:: Try it ::
Which of the lines below include "concourse"? Each one should be copied out.

:: Records provided ::
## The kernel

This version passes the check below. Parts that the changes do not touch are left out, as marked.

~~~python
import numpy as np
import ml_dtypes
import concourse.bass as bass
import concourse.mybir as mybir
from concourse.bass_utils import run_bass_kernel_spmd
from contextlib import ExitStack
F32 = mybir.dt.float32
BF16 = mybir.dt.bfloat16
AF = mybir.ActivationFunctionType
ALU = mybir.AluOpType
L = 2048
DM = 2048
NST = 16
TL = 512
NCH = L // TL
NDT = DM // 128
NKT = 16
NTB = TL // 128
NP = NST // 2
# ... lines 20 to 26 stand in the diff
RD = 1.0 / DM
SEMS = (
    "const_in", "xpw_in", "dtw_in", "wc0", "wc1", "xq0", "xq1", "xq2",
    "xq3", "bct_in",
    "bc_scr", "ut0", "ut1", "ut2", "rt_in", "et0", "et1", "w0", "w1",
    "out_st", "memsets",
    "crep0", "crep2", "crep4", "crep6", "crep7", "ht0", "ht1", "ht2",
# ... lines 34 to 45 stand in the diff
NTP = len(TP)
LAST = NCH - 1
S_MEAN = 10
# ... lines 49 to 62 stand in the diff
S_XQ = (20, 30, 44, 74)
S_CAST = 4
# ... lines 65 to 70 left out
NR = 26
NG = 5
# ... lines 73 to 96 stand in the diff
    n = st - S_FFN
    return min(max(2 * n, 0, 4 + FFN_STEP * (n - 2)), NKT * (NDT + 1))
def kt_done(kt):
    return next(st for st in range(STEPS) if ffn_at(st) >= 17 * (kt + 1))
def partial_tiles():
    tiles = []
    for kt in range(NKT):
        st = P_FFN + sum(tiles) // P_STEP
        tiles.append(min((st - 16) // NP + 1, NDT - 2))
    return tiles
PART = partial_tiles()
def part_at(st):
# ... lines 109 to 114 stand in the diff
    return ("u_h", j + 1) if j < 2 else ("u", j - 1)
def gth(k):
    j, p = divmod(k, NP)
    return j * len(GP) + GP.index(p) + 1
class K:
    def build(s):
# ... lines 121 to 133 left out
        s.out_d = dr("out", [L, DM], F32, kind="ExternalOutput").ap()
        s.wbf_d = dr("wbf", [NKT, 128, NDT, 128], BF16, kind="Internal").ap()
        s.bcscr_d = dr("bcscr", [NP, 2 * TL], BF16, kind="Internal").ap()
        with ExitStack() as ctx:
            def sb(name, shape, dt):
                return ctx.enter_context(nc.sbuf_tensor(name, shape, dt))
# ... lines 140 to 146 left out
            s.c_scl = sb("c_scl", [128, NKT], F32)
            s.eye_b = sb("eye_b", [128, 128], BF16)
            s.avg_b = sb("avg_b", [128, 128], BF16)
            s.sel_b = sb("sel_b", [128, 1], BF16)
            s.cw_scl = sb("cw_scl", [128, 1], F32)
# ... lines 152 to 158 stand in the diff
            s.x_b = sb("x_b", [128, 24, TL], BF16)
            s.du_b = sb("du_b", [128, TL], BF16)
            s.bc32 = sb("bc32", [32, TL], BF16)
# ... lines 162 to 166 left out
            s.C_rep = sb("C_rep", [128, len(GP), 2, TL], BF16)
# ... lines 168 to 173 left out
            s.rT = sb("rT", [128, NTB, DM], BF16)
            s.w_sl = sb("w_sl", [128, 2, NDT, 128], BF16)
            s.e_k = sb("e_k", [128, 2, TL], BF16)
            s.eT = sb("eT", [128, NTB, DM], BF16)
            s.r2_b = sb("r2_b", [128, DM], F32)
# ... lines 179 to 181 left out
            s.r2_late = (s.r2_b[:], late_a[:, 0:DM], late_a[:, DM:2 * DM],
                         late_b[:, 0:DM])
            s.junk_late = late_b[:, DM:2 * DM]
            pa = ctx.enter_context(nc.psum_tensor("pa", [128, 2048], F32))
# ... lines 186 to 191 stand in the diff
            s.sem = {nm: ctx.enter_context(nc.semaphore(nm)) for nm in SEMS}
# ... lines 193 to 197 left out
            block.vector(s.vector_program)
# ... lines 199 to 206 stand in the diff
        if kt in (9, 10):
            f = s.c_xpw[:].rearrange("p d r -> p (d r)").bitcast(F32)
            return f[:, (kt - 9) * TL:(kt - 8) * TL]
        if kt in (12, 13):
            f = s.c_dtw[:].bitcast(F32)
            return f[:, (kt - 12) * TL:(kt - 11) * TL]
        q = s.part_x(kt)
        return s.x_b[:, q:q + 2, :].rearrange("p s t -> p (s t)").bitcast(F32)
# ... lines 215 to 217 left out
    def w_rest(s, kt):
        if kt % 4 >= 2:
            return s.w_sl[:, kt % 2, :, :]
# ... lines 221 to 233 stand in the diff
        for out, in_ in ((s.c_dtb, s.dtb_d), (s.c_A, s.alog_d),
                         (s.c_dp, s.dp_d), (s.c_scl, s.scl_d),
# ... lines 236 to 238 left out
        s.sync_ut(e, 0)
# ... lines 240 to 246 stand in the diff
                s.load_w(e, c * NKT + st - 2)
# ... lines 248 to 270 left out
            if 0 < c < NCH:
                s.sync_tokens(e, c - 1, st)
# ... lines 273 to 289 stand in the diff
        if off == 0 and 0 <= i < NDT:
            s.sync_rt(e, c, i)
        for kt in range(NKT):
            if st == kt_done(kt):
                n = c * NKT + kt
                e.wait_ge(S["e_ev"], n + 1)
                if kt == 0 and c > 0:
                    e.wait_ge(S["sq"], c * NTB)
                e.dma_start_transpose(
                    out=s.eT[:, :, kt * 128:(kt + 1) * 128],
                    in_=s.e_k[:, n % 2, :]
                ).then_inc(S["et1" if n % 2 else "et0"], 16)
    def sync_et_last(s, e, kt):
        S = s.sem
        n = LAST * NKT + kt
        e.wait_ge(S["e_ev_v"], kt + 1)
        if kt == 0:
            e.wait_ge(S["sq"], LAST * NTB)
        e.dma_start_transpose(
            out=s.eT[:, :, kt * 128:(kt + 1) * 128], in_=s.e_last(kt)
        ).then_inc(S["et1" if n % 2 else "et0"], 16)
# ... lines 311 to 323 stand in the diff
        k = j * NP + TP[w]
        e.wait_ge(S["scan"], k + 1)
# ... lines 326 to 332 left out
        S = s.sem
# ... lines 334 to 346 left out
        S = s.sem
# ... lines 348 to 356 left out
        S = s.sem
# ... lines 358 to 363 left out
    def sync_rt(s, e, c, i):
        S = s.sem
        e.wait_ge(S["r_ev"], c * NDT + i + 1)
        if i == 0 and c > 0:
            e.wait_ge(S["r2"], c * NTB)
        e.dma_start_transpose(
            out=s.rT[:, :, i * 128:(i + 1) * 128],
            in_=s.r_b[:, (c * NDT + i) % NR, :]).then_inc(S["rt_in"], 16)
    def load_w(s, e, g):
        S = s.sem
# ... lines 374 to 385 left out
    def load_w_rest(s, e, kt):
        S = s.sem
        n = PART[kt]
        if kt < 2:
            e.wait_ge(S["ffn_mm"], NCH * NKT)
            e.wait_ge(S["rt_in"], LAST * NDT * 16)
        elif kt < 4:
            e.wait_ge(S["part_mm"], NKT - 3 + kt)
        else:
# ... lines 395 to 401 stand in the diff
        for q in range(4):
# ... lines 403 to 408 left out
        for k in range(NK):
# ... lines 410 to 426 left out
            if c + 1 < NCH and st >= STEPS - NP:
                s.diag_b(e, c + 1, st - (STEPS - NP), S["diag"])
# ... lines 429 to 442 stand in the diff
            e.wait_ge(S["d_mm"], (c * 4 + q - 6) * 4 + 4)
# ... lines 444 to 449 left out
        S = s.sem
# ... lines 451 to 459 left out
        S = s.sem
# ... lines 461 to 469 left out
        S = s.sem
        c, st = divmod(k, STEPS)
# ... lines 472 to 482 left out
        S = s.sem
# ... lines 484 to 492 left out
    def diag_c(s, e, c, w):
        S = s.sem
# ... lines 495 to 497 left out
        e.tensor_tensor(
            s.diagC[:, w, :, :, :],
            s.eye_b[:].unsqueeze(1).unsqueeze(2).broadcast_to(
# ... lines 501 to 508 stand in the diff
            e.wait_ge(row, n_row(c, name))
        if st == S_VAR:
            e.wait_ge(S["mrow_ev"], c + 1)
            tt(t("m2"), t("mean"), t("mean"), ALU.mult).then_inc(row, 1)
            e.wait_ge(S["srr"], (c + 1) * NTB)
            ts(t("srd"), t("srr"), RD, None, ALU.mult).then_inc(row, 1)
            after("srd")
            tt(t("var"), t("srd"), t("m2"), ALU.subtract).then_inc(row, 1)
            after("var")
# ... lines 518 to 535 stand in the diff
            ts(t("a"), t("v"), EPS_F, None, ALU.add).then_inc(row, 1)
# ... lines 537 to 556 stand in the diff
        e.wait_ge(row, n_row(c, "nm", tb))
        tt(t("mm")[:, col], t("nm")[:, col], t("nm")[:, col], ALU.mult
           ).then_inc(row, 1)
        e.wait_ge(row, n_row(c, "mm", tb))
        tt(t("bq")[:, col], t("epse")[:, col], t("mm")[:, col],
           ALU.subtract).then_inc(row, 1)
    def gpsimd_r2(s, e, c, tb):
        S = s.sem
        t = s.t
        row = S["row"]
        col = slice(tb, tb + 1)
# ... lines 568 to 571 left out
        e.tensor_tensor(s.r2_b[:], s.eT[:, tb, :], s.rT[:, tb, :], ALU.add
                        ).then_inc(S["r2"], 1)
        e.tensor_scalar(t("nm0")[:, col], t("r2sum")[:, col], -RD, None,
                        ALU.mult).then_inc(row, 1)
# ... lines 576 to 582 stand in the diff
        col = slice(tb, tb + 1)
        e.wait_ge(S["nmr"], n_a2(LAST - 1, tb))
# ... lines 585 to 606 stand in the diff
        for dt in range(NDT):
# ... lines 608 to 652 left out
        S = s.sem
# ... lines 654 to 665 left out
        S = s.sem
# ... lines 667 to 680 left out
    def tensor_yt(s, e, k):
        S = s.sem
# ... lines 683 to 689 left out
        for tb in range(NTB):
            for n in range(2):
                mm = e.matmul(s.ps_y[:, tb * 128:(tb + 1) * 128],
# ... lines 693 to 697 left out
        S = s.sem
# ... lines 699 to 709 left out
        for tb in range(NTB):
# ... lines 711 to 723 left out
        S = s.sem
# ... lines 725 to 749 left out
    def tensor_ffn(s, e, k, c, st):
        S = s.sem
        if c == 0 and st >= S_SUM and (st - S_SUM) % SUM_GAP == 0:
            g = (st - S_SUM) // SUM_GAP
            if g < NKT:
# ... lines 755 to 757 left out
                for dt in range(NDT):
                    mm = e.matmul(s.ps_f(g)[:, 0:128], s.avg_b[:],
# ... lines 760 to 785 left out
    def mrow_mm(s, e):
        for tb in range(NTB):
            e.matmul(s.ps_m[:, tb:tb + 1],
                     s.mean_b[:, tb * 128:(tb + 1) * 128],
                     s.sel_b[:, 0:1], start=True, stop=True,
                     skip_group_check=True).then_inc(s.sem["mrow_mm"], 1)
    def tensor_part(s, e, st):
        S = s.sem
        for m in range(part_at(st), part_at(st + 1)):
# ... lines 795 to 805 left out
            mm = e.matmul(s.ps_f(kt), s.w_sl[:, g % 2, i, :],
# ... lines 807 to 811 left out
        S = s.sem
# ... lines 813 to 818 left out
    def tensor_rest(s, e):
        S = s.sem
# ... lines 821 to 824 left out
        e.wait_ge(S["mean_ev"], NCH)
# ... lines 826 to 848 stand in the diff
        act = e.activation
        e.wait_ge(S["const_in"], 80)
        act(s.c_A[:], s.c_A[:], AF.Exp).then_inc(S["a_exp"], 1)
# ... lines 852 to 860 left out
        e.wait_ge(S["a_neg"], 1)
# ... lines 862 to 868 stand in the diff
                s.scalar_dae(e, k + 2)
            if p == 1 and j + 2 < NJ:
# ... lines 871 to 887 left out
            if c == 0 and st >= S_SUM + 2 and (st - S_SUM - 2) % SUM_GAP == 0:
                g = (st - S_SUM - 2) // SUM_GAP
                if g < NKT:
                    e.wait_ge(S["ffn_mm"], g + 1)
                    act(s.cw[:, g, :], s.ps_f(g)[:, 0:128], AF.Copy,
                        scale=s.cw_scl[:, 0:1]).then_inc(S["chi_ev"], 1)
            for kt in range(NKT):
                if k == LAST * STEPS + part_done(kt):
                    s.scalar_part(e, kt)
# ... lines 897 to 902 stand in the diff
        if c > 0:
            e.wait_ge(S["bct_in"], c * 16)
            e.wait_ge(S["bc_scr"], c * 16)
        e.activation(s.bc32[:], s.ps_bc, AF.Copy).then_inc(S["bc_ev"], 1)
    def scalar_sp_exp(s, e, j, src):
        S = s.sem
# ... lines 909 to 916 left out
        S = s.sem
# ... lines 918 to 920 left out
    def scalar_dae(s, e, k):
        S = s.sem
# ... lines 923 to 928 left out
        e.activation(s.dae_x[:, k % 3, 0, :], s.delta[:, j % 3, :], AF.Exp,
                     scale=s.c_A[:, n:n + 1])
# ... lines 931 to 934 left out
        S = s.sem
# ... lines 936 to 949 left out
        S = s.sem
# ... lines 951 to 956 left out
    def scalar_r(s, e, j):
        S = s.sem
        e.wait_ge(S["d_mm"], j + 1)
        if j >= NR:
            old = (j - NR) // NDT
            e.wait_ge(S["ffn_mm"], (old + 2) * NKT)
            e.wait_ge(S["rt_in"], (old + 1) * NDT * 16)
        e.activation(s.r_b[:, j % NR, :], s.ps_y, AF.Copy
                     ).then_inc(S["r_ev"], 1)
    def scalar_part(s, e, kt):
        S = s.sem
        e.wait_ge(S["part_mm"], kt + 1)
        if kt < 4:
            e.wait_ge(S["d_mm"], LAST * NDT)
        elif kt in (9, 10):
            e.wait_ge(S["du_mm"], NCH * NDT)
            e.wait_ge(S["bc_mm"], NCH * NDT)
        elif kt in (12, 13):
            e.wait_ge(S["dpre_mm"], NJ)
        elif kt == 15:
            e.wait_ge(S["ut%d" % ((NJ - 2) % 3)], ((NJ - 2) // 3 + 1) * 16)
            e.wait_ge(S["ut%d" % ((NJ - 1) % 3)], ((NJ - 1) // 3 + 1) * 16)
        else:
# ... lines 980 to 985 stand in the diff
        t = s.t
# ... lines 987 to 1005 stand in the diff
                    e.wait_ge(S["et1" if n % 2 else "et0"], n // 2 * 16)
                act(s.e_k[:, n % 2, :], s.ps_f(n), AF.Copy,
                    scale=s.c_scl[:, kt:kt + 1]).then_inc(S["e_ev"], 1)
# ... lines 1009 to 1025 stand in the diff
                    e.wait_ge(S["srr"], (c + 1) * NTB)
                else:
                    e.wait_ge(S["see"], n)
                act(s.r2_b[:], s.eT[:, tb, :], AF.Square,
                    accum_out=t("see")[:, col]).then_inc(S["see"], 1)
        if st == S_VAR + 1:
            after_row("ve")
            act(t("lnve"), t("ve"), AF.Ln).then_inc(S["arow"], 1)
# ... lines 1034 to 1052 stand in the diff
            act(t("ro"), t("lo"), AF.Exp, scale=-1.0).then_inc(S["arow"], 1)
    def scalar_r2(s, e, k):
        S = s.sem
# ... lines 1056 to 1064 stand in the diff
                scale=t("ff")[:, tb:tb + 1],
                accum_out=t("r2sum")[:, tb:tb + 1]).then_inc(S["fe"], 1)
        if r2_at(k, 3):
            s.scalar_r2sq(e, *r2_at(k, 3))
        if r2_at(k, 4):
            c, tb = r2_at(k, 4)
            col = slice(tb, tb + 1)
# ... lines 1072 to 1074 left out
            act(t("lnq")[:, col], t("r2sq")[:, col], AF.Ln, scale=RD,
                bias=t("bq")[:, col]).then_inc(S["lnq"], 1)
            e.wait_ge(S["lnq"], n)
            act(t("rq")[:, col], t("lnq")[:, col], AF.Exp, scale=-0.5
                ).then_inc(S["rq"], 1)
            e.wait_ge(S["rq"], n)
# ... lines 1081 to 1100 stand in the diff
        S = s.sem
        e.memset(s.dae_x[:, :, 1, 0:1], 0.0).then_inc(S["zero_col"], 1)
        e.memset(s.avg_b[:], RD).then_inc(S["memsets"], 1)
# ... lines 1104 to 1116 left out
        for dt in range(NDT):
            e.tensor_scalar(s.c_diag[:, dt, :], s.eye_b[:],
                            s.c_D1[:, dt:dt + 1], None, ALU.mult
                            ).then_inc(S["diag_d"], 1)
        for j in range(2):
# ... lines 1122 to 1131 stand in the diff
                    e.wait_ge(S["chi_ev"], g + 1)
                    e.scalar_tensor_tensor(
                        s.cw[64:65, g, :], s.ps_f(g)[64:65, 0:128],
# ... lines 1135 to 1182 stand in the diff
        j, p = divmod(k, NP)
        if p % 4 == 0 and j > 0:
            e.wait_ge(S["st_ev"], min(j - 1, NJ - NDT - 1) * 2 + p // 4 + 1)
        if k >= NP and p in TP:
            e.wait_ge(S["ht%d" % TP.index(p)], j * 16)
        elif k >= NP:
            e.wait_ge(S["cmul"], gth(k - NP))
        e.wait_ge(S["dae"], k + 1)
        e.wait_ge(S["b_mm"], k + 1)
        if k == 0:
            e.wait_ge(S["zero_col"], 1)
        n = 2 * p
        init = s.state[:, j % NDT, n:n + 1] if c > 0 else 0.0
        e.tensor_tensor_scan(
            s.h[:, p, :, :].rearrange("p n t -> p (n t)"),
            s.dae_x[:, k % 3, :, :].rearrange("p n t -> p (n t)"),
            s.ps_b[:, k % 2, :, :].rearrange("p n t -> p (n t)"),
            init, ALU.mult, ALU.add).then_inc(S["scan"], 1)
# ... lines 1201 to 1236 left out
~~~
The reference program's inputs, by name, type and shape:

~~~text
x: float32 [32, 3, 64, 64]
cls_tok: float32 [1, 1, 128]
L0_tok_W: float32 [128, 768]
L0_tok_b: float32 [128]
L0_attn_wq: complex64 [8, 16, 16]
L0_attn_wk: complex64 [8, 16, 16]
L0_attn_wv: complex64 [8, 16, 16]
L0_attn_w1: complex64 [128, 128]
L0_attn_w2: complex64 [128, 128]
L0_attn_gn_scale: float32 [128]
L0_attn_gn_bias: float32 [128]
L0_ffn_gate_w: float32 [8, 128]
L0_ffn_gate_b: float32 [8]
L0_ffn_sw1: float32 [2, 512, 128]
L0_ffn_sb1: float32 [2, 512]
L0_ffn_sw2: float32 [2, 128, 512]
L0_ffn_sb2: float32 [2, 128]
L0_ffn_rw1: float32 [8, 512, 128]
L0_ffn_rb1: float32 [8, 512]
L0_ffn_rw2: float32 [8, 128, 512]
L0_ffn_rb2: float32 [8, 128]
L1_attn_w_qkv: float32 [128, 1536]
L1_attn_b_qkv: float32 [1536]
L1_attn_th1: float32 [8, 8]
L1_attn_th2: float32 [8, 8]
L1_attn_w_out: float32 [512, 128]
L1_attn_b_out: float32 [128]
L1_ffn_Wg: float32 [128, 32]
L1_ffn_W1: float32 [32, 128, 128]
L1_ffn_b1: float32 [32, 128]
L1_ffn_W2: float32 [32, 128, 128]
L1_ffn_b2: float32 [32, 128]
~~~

:: Solution to this task ::
import concourse.bass as bass
import concourse.mybir as mybir
from concourse.bass_utils import run_bass_kernel_spmd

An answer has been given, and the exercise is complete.